■ WHAT YOU NEED TO DO: Return verbatim every line from the first line of the data below to the line that contains "DN_HI, DN_LO, DN_REST.", inclusive, and no further.

■ RECORDS SUPPLIED:
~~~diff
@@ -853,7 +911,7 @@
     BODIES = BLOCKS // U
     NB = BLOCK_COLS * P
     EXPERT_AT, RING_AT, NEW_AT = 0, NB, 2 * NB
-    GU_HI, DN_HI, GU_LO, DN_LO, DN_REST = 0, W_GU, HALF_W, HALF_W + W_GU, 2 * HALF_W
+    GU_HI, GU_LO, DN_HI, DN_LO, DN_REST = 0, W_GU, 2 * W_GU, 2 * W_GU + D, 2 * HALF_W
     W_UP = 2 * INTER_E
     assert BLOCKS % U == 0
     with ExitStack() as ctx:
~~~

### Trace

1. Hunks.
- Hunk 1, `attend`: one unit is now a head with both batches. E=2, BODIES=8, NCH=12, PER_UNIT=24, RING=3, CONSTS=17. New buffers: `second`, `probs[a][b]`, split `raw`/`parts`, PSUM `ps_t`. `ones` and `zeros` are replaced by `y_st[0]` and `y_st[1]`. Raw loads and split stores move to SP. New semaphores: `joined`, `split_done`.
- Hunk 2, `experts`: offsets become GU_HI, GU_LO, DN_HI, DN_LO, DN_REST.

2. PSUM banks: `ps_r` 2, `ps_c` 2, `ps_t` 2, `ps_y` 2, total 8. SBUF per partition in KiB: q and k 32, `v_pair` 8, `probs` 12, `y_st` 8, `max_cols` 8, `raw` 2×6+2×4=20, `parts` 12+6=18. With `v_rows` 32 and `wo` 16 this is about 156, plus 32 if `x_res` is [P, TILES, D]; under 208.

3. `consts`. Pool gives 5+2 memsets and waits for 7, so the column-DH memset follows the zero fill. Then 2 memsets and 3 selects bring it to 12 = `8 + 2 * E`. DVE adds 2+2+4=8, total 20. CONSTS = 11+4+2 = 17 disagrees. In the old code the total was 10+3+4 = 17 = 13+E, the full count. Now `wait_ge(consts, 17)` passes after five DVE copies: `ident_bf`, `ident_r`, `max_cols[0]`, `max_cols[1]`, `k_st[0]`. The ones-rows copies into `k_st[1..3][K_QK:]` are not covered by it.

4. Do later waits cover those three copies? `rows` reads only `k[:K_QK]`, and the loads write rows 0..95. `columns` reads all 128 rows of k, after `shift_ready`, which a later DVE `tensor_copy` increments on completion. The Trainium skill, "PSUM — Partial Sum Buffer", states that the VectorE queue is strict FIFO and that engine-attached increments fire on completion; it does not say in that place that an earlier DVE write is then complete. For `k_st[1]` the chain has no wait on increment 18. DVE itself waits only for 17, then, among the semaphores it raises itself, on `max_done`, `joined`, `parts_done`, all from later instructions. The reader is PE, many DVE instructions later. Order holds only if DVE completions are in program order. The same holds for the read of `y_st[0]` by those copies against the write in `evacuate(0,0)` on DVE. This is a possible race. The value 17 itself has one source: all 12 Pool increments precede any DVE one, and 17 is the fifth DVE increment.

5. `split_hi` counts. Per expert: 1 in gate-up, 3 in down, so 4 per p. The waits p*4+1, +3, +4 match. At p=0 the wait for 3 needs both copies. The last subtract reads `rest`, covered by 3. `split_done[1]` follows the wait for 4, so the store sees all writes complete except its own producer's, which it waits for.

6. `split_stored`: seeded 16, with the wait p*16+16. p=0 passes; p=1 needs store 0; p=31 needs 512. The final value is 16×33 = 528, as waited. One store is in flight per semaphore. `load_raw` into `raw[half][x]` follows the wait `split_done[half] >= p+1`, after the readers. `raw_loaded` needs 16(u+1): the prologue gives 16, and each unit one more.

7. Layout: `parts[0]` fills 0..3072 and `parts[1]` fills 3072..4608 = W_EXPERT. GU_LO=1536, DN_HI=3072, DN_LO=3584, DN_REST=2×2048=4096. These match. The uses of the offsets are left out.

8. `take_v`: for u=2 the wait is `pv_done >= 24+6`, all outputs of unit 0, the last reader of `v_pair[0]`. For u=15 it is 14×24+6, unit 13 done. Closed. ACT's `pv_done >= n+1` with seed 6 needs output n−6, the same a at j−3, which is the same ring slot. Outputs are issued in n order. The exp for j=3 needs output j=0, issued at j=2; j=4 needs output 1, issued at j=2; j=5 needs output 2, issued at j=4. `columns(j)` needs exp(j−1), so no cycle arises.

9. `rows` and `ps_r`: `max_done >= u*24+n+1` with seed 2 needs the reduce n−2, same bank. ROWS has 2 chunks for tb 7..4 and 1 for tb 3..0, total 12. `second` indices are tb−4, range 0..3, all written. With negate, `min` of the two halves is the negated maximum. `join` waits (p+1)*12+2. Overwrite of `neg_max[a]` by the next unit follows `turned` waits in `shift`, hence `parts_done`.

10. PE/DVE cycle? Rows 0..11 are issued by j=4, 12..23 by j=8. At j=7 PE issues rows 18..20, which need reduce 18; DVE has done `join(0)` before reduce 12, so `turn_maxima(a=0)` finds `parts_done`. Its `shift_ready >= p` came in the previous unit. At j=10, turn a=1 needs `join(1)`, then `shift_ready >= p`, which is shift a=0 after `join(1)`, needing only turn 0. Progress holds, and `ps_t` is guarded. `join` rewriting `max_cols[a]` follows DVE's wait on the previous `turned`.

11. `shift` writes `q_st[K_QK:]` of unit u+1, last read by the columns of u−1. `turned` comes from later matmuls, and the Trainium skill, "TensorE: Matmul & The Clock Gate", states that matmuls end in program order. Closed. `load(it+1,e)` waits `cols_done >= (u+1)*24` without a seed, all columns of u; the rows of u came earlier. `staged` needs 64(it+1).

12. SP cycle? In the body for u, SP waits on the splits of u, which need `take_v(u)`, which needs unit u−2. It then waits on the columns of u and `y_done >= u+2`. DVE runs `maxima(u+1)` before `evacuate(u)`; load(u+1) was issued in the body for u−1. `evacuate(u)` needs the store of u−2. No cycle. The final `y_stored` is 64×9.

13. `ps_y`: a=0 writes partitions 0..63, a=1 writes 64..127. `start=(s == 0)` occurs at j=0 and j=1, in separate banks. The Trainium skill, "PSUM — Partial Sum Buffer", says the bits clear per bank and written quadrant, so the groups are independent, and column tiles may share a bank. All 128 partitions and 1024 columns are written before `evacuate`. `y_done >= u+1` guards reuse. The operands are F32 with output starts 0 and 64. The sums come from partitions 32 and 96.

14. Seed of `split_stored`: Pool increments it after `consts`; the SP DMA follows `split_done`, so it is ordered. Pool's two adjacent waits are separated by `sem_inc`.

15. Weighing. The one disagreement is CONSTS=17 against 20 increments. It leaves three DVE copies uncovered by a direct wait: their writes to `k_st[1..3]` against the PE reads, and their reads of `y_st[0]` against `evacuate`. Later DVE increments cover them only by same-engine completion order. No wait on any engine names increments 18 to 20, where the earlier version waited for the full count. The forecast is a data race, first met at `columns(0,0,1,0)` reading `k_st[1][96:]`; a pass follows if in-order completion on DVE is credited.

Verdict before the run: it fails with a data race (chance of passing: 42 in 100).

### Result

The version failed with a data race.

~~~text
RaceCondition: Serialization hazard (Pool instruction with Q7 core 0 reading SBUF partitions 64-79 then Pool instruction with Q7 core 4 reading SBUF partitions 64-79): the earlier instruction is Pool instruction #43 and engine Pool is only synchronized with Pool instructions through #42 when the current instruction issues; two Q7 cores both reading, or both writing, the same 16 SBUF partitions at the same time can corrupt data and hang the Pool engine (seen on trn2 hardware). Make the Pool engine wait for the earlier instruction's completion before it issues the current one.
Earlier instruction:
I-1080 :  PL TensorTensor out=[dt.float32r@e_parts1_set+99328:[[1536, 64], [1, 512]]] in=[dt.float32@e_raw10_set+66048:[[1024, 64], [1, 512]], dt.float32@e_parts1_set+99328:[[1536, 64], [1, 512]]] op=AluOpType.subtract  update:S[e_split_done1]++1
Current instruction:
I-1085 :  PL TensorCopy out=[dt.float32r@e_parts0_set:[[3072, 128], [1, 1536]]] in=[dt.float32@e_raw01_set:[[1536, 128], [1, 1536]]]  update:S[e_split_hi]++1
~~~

■ COMPLETED EXERCISE:
~~~diff
@@ -853,7 +911,7 @@
     BODIES = BLOCKS // U
     NB = BLOCK_COLS * P
     EXPERT_AT, RING_AT, NEW_AT = 0, NB, 2 * NB
-    GU_HI, DN_HI, GU_LO, DN_LO, DN_REST = 0, W_GU, HALF_W, HALF_W + W_GU, 2 * HALF_W
+    GU_HI, GU_LO, DN_HI, DN_LO, DN_REST = 0, W_GU, 2 * W_GU, 2 * W_GU + D, 2 * HALF_W
     W_UP = 2 * INTER_E
     assert BLOCKS % U == 0
     with ExitStack() as ctx:
~~~

### Trace

1. Hunks.
- Hunk 1, `attend`: one unit is now a head with both batches. E=2, BODIES=8, NCH=12, PER_UNIT=24, RING=3, CONSTS=17. New buffers: `second`, `probs[a][b]`, split `raw`/`parts`, PSUM `ps_t`. `ones` and `zeros` are replaced by `y_st[0]` and `y_st[1]`. Raw loads and split stores move to SP. New semaphores: `joined`, `split_done`.
- Hunk 2, `experts`: offsets become GU_HI, GU_LO, DN_HI, DN_LO, DN_REST.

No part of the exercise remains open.